RAPOLANO TERME, Siena, Tuscany, Italy—Oh, we’re headed for adventure today. For years I’ve been trying to work up the courage to go to one of Italy’s many spas. Today’s the day. Midge has an appointment, buddy Steve has an appointment too and we’re on our way.

midgestevegari1

Do try this. It’s hard for me to imagine a finer way to spend the day. Even in famously idyllic Tuscany. And it was about half reasonably priced. The spa we picked charged 11 euros for an all access pass that let you into all the many thermal pools indoor and out. For the whole day. The place is great, clean and polished, chaise lounges surrounding pools of every temperature. With a slack jawed look of contentment, bathers were positioning themselves under the splash of wide mouthed spigots and letting the relaxingly hot, mineral rich waters whoosh over them.

Once in a great while you can pick up a hint of the sulfur in the water. But not in a disagreeable “What the Heck was that?” kind of way. You just note it and maybe think to yourself “Hey, Farmboy, you’re at a Spa in Italy. How about that?”

GETTING INTO MORE HOT WATER THAN USUAL

There are pools of every size and shape but the pecking order for temperature seemed to be: the closer to the building, the hotter the water you were into. The further away, the cooler the waters. On a spring day when the temps are still a bit cool in the shadows of the pines, you can tell where the heat is by where the bathers are ganged up.

This was better than I imagined. There is food of every kind and a full bar just inside the pool area. Pastries, coffee, they’ve got all the necessities critical for a day at the beach. Except towels. Who would have thought? Believe me, they just don’t have them. How can that be? Oh, and they don’t have directions. Even sitting up real close to the computer screen it was vague/mysterious about how one was to go about arriving here. I should have asked Andrea. This is all his doing.

I was hanging out, bothering him at Masolino’s between lunch and dinner crowds one day and broached the subject of this particular spa with him because we have a major villa for sale right beside it. So I asked if he knew about Terme Antica Querciolaia. Knew it? He, literally, has a season pass to it. He and his family are on their feet, I don’t know, 12 hours a day feeding half of Umbria and keeping their coffee cups and wine glasses full six days a week. But on the seventh day they rested. Clicking the numbers off on his fingers, he said “on our Torno (our turn to take a day off) we first get the kids up, second we feed them, and point them to the door. And we run to the car to get as much spa time as we possibly can.” He named spas big and small for miles around. He has different subtle seasonal variations he explores constantly but as a Brit would say about their favorite pub, this is “his local.” His main spa.
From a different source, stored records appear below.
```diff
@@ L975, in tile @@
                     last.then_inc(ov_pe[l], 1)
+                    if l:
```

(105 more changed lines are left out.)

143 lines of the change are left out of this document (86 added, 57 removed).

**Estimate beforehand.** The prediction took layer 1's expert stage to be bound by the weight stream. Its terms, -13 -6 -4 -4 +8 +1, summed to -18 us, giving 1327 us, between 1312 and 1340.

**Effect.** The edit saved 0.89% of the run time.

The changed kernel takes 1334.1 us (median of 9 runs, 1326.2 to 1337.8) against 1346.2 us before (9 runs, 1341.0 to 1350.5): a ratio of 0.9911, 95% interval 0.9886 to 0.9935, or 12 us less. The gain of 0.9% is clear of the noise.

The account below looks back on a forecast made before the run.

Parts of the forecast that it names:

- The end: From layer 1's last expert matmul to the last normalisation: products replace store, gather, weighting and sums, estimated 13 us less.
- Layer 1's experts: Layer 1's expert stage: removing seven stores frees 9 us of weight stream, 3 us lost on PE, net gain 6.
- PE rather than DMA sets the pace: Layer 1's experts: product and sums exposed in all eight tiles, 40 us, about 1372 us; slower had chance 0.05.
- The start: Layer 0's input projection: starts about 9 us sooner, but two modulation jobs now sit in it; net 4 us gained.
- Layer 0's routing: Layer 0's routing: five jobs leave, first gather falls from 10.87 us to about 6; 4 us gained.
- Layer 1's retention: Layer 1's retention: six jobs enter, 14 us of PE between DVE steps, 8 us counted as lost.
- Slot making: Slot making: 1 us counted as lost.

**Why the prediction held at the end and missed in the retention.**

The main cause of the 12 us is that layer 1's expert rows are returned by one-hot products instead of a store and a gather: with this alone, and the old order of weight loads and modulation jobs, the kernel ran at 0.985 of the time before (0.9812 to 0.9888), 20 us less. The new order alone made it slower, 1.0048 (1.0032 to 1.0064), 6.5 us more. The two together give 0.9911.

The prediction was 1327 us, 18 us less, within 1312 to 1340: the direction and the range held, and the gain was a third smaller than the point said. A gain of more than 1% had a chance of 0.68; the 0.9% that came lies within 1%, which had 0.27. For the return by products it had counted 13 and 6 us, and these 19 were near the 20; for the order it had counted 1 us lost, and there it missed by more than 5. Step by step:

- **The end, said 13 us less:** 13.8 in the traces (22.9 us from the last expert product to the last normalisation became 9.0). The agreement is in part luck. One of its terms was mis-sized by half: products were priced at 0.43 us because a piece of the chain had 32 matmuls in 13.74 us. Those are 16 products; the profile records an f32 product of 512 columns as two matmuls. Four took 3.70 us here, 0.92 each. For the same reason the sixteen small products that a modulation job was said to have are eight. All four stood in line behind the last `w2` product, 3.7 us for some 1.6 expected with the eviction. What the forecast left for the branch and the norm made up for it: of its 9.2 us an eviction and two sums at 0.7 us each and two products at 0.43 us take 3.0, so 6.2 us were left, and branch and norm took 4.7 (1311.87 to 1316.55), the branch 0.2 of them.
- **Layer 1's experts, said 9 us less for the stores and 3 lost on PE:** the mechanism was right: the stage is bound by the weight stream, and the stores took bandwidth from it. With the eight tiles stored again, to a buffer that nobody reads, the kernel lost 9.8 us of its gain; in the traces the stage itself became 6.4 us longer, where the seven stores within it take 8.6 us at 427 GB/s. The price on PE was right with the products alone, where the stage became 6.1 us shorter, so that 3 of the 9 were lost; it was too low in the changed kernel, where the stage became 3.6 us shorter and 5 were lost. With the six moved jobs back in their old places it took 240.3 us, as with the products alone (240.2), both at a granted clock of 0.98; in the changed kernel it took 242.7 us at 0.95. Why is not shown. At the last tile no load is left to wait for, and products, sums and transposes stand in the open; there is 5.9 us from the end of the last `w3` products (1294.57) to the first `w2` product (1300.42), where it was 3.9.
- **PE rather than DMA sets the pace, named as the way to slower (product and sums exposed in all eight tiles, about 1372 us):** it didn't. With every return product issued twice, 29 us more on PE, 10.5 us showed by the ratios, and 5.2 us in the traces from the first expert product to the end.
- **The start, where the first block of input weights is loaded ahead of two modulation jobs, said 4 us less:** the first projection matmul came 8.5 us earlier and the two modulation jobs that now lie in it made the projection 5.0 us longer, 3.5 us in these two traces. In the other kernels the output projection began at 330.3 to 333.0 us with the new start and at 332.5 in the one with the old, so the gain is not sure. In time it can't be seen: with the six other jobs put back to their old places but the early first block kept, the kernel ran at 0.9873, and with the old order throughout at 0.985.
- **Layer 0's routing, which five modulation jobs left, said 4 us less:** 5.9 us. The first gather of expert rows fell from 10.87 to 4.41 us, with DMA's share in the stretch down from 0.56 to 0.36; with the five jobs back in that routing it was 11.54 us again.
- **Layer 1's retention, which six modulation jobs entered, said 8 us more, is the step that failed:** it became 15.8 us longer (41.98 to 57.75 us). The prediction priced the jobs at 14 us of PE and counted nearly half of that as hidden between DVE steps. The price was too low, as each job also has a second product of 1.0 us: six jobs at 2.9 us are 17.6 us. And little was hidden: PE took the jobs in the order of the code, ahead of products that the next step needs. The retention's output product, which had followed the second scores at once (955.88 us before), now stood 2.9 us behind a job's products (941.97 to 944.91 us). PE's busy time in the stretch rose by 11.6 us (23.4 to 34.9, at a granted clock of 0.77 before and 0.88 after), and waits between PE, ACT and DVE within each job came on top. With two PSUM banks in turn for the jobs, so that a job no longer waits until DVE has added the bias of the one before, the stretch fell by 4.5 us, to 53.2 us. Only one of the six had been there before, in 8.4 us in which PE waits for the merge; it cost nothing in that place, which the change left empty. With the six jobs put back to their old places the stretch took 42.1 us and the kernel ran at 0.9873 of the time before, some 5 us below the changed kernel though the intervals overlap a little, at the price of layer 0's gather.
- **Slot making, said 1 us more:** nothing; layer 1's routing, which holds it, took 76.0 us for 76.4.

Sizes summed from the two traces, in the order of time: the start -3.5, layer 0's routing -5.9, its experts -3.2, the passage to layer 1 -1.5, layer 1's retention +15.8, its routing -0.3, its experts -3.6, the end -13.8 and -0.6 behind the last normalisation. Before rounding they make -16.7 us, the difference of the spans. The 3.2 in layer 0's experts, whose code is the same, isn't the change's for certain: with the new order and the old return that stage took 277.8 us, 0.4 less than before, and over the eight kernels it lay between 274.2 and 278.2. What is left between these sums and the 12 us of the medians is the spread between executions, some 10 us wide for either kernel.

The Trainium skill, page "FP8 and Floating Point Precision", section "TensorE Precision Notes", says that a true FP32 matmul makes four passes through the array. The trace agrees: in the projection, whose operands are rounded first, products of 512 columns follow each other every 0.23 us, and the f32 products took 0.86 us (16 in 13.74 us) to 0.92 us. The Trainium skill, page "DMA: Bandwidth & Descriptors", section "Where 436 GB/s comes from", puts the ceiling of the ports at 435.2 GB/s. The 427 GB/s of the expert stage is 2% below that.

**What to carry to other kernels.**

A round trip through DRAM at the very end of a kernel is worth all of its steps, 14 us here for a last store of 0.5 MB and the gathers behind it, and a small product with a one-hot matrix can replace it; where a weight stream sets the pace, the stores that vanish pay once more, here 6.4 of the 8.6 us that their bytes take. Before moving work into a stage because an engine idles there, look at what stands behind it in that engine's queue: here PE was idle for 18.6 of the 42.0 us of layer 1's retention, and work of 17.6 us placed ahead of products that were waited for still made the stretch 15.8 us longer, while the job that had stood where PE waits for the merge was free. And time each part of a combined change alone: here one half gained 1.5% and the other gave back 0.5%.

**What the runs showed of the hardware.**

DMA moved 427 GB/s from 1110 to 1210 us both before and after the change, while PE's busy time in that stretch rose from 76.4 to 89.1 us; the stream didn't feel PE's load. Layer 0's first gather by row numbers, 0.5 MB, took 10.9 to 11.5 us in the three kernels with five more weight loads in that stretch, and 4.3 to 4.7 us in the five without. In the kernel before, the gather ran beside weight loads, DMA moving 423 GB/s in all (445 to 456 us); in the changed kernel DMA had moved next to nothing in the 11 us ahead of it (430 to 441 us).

midgespaapple1THEY’RE NOT THROWING IN THE TOWEL

Even though the directions are not obvious on the Terme Antica Querciolaia web site, it’s easy to find. You know where the main North South autostrada A1 hits Bettole? That is where we jump off to get to Castiglione del Lago or Panicale or Cortona etc when coming from Florence or Siena. Anyway, it is right about there not far from the Bettole autostrada exit/entrance. As their site says it is just “due passi” two steps from Siena, Pienza and Montepulciano. When you get near Bettole, just start looking for Rapolano Terme. Follow the signs and in short order you are there. And bring a towel. I know, I’m back on that again, but why wouldn’t they sell, rent or give you towels? Do not know. Must be a cultural thing. But it was funny because we called to make an appointment for different treatments and massages and the nice voice on the phone made a special point of saying to “be sure to bring a bathrobes and flip flops.” Oh, well, they don’t and once you get over that you see it for what it is, very clean, organized, newly renovated and lazygoodfun.
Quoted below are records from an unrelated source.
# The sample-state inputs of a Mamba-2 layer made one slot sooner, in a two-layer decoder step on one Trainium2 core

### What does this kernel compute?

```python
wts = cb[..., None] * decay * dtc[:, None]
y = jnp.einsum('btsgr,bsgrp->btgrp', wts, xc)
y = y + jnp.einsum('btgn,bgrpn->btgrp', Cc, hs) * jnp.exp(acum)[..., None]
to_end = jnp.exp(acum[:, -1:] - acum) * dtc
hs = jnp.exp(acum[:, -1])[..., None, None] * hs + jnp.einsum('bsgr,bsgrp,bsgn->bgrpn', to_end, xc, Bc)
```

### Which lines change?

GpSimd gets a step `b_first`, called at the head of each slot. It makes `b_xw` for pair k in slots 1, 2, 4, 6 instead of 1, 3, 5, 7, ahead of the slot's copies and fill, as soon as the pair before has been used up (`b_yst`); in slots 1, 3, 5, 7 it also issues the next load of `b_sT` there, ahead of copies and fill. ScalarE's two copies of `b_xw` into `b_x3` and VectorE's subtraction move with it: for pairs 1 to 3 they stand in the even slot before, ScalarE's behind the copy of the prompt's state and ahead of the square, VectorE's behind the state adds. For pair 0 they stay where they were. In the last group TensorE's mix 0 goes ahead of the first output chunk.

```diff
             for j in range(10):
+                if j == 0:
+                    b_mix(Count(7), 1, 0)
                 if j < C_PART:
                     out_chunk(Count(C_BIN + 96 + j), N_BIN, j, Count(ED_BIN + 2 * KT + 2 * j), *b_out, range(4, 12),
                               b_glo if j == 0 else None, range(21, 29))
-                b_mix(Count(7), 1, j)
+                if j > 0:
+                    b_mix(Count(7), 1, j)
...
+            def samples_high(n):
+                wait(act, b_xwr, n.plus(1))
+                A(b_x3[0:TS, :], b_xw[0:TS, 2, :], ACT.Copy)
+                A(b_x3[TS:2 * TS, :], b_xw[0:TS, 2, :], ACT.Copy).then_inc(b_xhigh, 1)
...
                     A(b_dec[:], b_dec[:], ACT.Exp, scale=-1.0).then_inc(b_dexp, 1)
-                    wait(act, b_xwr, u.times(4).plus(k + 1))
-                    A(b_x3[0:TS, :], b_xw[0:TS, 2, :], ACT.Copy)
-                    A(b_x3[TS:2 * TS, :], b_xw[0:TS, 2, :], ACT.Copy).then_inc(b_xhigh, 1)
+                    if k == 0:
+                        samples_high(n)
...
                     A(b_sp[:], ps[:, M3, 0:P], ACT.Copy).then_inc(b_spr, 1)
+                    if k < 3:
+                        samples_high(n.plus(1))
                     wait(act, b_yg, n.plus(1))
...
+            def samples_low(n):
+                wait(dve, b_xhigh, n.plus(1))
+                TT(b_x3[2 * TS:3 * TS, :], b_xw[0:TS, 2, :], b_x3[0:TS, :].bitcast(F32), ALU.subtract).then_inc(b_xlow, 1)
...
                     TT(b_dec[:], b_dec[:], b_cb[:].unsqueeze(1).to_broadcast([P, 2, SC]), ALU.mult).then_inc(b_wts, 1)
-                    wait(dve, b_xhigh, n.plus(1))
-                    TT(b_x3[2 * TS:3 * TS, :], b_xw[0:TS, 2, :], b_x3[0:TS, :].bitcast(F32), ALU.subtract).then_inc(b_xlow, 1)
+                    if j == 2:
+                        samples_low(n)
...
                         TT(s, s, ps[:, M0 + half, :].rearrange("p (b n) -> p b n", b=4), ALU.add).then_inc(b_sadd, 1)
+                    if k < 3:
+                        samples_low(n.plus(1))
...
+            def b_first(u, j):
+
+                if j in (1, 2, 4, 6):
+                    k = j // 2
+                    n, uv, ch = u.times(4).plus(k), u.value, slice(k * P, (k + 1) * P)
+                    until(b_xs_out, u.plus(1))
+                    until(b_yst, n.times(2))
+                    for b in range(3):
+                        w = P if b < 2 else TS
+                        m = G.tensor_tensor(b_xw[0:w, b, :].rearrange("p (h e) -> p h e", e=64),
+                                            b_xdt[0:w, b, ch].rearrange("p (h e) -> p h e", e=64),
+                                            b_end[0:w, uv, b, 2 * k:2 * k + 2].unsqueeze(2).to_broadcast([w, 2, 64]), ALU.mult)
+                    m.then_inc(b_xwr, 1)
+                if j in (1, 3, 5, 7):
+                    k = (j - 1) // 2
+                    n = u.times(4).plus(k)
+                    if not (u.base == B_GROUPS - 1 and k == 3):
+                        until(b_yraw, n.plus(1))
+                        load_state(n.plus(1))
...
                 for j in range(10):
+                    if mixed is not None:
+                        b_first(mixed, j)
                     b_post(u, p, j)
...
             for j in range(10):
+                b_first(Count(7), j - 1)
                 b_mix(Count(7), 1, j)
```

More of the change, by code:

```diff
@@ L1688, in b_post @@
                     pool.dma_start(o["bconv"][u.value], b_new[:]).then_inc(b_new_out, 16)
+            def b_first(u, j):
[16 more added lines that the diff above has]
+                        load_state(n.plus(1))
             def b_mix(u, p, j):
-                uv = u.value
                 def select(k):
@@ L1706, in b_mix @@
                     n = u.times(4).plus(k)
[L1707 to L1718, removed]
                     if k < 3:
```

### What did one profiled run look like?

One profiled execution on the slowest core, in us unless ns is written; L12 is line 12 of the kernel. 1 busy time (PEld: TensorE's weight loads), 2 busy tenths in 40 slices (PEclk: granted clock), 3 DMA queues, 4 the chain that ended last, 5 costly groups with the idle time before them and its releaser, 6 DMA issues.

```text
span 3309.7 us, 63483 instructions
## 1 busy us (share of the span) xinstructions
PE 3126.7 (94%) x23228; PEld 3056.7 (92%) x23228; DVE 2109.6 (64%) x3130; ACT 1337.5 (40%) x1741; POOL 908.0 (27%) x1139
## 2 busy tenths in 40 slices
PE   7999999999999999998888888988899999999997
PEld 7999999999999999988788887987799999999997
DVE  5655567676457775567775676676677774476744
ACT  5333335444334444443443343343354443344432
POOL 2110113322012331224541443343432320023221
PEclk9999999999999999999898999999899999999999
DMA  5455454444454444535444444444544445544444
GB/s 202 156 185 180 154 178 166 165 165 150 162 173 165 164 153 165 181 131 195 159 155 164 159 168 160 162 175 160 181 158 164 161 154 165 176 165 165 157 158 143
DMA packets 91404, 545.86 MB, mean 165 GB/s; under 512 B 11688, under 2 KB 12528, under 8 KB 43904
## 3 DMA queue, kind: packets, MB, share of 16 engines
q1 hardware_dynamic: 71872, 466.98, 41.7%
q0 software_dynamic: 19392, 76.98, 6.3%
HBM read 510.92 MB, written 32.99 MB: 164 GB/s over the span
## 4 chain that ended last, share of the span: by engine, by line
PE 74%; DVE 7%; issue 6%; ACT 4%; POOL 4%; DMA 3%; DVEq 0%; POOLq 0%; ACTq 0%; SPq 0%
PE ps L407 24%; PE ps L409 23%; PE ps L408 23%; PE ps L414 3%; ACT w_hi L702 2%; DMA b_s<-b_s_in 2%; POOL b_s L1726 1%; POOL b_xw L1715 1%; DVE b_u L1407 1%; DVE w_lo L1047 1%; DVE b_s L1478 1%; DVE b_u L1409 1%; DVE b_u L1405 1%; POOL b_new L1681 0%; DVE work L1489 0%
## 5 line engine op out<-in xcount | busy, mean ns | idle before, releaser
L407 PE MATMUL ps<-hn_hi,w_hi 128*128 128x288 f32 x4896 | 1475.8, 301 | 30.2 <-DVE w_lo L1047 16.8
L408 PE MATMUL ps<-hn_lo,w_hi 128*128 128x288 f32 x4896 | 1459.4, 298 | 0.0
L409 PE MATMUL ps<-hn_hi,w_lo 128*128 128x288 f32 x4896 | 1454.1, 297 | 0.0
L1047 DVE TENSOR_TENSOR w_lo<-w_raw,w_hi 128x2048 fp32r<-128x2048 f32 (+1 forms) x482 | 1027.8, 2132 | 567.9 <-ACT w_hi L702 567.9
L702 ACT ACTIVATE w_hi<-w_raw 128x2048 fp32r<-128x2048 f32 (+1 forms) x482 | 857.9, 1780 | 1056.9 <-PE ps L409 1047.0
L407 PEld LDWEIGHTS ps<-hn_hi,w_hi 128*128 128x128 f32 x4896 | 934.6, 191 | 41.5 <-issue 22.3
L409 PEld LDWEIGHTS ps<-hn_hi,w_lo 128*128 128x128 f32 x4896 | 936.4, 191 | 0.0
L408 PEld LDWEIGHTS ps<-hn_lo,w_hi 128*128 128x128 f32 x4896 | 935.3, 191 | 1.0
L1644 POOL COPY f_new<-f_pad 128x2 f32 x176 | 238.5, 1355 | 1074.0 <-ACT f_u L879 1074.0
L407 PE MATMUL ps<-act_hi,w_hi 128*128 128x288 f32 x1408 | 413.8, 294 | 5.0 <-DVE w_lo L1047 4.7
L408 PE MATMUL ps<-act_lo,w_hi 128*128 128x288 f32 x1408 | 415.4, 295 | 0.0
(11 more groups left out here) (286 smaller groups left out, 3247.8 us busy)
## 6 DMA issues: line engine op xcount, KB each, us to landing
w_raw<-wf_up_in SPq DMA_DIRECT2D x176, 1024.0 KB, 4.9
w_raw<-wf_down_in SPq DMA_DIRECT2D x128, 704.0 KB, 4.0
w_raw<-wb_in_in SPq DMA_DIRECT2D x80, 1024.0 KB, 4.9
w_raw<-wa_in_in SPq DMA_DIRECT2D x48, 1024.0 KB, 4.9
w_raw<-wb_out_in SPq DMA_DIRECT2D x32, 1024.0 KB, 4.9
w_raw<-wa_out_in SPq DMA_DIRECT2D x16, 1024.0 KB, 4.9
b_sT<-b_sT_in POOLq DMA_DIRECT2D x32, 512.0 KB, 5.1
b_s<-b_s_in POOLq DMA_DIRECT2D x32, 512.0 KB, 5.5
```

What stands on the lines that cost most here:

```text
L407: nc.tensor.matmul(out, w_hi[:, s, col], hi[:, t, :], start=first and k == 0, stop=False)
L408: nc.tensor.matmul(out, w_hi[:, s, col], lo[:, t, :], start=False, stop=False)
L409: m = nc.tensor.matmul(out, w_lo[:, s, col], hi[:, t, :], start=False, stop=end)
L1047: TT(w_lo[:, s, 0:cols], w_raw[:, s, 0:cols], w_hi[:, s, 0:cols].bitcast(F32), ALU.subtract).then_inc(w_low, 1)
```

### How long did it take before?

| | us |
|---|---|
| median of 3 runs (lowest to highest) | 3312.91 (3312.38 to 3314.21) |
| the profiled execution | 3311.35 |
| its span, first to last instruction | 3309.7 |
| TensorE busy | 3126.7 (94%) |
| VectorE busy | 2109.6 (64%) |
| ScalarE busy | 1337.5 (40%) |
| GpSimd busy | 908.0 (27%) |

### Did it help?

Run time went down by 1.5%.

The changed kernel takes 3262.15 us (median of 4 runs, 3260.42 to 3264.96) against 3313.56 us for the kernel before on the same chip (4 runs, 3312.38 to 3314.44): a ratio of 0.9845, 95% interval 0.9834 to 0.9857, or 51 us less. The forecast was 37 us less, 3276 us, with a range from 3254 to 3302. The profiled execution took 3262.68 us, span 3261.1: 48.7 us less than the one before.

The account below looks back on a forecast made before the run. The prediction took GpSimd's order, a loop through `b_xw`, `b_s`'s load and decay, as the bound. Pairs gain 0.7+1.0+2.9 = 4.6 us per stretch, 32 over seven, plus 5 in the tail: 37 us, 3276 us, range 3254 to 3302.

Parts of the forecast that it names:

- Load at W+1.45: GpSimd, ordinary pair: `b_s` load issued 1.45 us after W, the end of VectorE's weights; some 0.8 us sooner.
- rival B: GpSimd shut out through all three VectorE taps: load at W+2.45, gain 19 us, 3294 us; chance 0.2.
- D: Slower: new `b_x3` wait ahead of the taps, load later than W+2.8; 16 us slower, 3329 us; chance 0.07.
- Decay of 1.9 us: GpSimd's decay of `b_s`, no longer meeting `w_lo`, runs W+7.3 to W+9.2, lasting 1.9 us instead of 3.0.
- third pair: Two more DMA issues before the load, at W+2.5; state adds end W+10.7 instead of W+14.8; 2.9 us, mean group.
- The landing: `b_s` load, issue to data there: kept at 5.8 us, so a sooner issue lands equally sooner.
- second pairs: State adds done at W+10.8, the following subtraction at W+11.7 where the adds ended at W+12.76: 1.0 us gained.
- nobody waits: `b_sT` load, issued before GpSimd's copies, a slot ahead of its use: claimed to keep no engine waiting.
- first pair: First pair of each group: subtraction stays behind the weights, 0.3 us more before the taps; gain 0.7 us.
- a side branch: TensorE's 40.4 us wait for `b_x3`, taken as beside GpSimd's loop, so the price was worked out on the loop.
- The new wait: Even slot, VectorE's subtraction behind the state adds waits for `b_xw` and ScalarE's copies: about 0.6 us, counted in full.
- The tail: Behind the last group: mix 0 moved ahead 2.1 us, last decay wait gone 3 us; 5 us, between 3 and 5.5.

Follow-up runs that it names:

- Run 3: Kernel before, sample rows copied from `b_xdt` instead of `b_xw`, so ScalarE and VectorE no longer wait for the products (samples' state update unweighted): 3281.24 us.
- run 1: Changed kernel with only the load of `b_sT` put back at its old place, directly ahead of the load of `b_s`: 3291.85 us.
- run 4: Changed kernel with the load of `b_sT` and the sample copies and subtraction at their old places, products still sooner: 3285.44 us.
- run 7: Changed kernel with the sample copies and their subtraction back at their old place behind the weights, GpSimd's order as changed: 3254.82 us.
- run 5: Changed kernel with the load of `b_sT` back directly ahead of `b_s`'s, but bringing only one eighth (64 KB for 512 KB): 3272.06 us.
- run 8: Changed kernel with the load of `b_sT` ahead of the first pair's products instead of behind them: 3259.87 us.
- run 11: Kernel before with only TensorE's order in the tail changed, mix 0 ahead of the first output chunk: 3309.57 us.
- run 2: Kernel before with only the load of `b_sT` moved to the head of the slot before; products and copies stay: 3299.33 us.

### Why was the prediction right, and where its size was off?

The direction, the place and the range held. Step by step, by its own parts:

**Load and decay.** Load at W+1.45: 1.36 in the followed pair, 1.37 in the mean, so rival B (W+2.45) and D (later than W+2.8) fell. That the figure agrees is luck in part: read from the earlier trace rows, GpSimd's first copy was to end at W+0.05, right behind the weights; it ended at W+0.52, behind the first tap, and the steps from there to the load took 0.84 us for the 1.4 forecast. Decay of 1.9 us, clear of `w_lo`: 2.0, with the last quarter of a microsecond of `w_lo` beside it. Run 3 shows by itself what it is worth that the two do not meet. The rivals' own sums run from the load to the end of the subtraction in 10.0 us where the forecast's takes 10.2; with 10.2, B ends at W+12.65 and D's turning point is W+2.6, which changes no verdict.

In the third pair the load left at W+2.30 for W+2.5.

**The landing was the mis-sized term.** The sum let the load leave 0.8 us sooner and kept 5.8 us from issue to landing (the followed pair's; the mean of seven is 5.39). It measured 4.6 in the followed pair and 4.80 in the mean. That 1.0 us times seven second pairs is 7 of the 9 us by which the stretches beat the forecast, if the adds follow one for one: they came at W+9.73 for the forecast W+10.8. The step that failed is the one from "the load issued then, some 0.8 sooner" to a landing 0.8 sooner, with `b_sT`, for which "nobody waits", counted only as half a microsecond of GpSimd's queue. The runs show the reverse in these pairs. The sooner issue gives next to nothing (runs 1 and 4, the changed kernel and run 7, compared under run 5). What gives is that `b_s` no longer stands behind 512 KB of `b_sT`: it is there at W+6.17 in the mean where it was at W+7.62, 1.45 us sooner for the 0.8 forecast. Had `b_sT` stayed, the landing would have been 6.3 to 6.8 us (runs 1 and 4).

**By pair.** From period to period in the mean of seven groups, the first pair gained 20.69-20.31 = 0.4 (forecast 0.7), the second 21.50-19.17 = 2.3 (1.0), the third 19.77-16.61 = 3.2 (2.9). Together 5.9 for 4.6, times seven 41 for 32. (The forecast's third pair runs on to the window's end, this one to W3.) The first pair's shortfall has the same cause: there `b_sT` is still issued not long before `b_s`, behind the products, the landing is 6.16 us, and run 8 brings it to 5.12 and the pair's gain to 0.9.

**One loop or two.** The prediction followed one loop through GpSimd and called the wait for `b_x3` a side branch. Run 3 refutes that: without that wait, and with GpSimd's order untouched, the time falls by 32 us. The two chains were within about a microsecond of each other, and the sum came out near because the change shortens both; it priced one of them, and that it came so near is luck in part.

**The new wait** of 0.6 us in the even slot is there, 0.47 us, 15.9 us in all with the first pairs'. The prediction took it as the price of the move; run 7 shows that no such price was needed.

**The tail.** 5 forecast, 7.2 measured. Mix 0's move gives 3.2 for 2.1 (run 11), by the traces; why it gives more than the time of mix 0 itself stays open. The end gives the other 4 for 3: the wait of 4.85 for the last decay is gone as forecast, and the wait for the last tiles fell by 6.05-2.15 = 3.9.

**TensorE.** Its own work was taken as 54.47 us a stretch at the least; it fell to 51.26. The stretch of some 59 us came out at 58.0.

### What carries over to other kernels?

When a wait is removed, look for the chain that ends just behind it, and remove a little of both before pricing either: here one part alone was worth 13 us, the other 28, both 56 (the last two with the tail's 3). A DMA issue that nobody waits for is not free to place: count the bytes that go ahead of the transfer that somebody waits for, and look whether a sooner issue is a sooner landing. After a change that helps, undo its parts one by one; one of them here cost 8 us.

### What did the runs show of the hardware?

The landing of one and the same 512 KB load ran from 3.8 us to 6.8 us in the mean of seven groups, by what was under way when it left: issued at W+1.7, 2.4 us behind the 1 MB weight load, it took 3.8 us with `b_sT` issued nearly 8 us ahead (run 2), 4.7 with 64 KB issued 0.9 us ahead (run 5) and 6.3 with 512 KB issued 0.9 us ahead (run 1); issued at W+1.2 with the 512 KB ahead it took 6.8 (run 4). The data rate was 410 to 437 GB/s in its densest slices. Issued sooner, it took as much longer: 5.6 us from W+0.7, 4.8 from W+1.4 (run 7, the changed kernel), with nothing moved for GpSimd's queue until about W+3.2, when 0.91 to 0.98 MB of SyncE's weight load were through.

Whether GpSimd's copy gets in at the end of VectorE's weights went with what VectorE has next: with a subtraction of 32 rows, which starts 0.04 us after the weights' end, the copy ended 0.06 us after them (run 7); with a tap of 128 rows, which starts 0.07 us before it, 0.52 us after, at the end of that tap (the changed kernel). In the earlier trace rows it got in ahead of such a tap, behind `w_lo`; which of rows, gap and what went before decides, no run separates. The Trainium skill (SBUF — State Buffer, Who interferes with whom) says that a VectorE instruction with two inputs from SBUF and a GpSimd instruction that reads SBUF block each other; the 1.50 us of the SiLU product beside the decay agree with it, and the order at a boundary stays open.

Plenty of ways to get upgraded and up-charged. Pick your poison. Weight rooms, workout center, massages, facials, mud baths. A whole menu of treatments of various lengths and Steve says compared to San Francisco they’re all great bargains.

I’m not emotionally prepared to go for all the treatments that Midge and Steve are signed up for. People I don’t know pounding on my naked body? Remember Spring Break in Biloxi?

HEY, I’M TRYING TO READ OVER HERE, DO YOU MIND?

And hanging by the general admission pool waiting for more Panicale friends to join us is not half bad way to pass the day, either. Give me a low brow beach book, a good cup of coffee and I’m all set. Midge, coming out of her second or third treatment of the day finds me on the same chaise where she left me earlier and wonders “Isn’t it hard not to be distracted here? You know, by the topless 25 year olds on either side you?”

“Hmmm? What was that dear? Oh, you mean like the one in the tiny orange bikini bottom whose chaise is right across from us? The one rather affectionately applying more suntan lotion all over her bronze bossom every half an hour?”

“Nope, nope never noticed.”

See you in Italy,

Stew Vreeland

Two daughters. Two weddings.

we did two major Italian weddings in 36 hours. In two different towns in two different provinces, even.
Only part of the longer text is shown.